**Exercise aim**
Your answer must be the records below, reproduced exactly.

**Material supplied**
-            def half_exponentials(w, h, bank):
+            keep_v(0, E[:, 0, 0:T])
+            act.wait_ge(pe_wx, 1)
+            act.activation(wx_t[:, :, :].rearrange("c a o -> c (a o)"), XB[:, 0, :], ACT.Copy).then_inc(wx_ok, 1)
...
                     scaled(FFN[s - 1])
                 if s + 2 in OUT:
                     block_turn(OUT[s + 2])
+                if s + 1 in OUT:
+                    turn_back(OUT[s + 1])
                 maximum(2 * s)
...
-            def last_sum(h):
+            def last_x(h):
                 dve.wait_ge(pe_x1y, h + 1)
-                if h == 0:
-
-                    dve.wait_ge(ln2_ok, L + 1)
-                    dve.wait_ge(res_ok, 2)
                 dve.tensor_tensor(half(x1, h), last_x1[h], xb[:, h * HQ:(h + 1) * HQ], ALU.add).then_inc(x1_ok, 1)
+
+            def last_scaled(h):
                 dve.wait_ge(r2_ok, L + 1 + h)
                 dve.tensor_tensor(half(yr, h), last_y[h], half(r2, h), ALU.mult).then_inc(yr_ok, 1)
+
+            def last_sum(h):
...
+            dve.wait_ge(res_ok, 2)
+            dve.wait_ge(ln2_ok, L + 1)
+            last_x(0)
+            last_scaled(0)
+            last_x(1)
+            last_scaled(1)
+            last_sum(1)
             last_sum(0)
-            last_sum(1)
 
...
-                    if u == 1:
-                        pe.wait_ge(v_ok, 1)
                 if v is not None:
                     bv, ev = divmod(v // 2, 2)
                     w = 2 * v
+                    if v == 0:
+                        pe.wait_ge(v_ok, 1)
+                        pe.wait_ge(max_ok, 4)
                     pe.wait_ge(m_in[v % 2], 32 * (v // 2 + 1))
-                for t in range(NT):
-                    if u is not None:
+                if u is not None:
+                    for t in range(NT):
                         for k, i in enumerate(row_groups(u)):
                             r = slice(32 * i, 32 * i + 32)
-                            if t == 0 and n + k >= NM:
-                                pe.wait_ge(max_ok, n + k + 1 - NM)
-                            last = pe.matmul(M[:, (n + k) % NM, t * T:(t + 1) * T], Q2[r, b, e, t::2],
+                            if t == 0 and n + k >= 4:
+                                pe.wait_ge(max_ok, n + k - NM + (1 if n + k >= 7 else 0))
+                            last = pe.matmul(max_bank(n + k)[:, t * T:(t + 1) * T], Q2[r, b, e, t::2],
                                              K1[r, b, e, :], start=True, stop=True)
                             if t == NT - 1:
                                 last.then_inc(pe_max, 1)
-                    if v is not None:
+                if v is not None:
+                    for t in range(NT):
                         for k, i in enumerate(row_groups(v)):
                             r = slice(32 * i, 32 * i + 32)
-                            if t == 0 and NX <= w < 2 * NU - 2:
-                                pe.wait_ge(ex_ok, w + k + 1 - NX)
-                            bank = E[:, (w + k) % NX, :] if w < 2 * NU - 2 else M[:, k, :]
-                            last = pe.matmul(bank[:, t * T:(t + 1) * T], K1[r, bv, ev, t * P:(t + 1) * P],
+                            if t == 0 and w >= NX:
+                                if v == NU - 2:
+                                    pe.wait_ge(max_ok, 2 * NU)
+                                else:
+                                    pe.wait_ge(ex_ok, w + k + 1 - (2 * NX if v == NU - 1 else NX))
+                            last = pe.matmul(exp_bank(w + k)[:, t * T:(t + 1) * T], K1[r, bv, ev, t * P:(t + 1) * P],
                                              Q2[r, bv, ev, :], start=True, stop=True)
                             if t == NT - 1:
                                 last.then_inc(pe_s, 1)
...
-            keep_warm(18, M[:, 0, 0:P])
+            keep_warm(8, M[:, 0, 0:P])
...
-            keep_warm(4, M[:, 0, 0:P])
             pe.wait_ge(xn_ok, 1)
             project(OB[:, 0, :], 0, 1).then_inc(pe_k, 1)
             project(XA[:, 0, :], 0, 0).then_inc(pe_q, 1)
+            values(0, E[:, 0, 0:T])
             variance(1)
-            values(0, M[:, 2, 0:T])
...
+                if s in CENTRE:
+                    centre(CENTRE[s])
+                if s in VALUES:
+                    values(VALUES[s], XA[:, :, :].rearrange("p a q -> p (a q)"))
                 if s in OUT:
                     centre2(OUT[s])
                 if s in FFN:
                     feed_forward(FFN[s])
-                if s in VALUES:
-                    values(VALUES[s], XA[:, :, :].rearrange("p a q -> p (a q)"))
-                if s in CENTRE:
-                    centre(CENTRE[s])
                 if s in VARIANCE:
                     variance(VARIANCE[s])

**Answer for the task**
-            def half_exponentials(w, h, bank):
+            keep_v(0, E[:, 0, 0:T])
+            act.wait_ge(pe_wx, 1)
+            act.activation(wx_t[:, :, :].rearrange("c a o -> c (a o)"), XB[:, 0, :], ACT.Copy).then_inc(wx_ok, 1)
...
                     scaled(FFN[s - 1])
                 if s + 2 in OUT:
                     block_turn(OUT[s + 2])
+                if s + 1 in OUT:
+                    turn_back(OUT[s + 1])
                 maximum(2 * s)
...
-            def last_sum(h):
+            def last_x(h):
                 dve.wait_ge(pe_x1y, h + 1)
-                if h == 0:
-
-                    dve.wait_ge(ln2_ok, L + 1)
-                    dve.wait_ge(res_ok, 2)
                 dve.tensor_tensor(half(x1, h), last_x1[h], xb[:, h * HQ:(h + 1) * HQ], ALU.add).then_inc(x1_ok, 1)
+
+            def last_scaled(h):
                 dve.wait_ge(r2_ok, L + 1 + h)
                 dve.tensor_tensor(half(yr, h), last_y[h], half(r2, h), ALU.mult).then_inc(yr_ok, 1)
+
+            def last_sum(h):
...
+            dve.wait_ge(res_ok, 2)
+            dve.wait_ge(ln2_ok, L + 1)
+            last_x(0)
+            last_scaled(0)
+            last_x(1)
+            last_scaled(1)
+            last_sum(1)
             last_sum(0)
-            last_sum(1)
 
...
-                    if u == 1:
-                        pe.wait_ge(v_ok, 1)
                 if v is not None:
                     bv, ev = divmod(v // 2, 2)
                     w = 2 * v
+                    if v == 0:
+                        pe.wait_ge(v_ok, 1)
+                        pe.wait_ge(max_ok, 4)
                     pe.wait_ge(m_in[v % 2], 32 * (v // 2 + 1))
-                for t in range(NT):
-                    if u is not None:
+                if u is not None:
+                    for t in range(NT):
                         for k, i in enumerate(row_groups(u)):
                             r = slice(32 * i, 32 * i + 32)
-                            if t == 0 and n + k >= NM:
-                                pe.wait_ge(max_ok, n + k + 1 - NM)
-                            last = pe.matmul(M[:, (n + k) % NM, t * T:(t + 1) * T], Q2[r, b, e, t::2],
+                            if t == 0 and n + k >= 4:
+                                pe.wait_ge(max_ok, n + k - NM + (1 if n + k >= 7 else 0))
+                            last = pe.matmul(max_bank(n + k)[:, t * T:(t + 1) * T], Q2[r, b, e, t::2],
                                              K1[r, b, e, :], start=True, stop=True)
                             if t == NT - 1:
                                 last.then_inc(pe_max, 1)
-                    if v is not None:
+                if v is not None:
+                    for t in range(NT):
                         for k, i in enumerate(row_groups(v)):
                             r = slice(32 * i, 32 * i + 32)
-                            if t == 0 and NX <= w < 2 * NU - 2:
-                                pe.wait_ge(ex_ok, w + k + 1 - NX)
-                            bank = E[:, (w + k) % NX, :] if w < 2 * NU - 2 else M[:, k, :]
-                            last = pe.matmul(bank[:, t * T:(t + 1) * T], K1[r, bv, ev, t * P:(t + 1) * P],
+                            if t == 0 and w >= NX:
+                                if v == NU - 2:
+                                    pe.wait_ge(max_ok, 2 * NU)
+                                else:
+                                    pe.wait_ge(ex_ok, w + k + 1 - (2 * NX if v == NU - 1 else NX))
+                            last = pe.matmul(exp_bank(w + k)[:, t * T:(t + 1) * T], K1[r, bv, ev, t * P:(t + 1) * P],
                                              Q2[r, bv, ev, :], start=True, stop=True)
                             if t == NT - 1:
                                 last.then_inc(pe_s, 1)
...
-            keep_warm(18, M[:, 0, 0:P])
+            keep_warm(8, M[:, 0, 0:P])
...
-            keep_warm(4, M[:, 0, 0:P])
             pe.wait_ge(xn_ok, 1)
             project(OB[:, 0, :], 0, 1).then_inc(pe_k, 1)
             project(XA[:, 0, :], 0, 0).then_inc(pe_q, 1)
+            values(0, E[:, 0, 0:T])
             variance(1)
-            values(0, M[:, 2, 0:T])
...
+                if s in CENTRE:
+                    centre(CENTRE[s])
+                if s in VALUES:
+                    values(VALUES[s], XA[:, :, :].rearrange("p a q -> p (a q)"))
                 if s in OUT:
                     centre2(OUT[s])
                 if s in FFN:
                     feed_forward(FFN[s])
-                if s in VALUES:
-                    values(VALUES[s], XA[:, :, :].rearrange("p a q -> p (a q)"))
-                if s in CENTRE:
-                    centre(CENTRE[s])
                 if s in VARIANCE:
                     variance(VARIANCE[s])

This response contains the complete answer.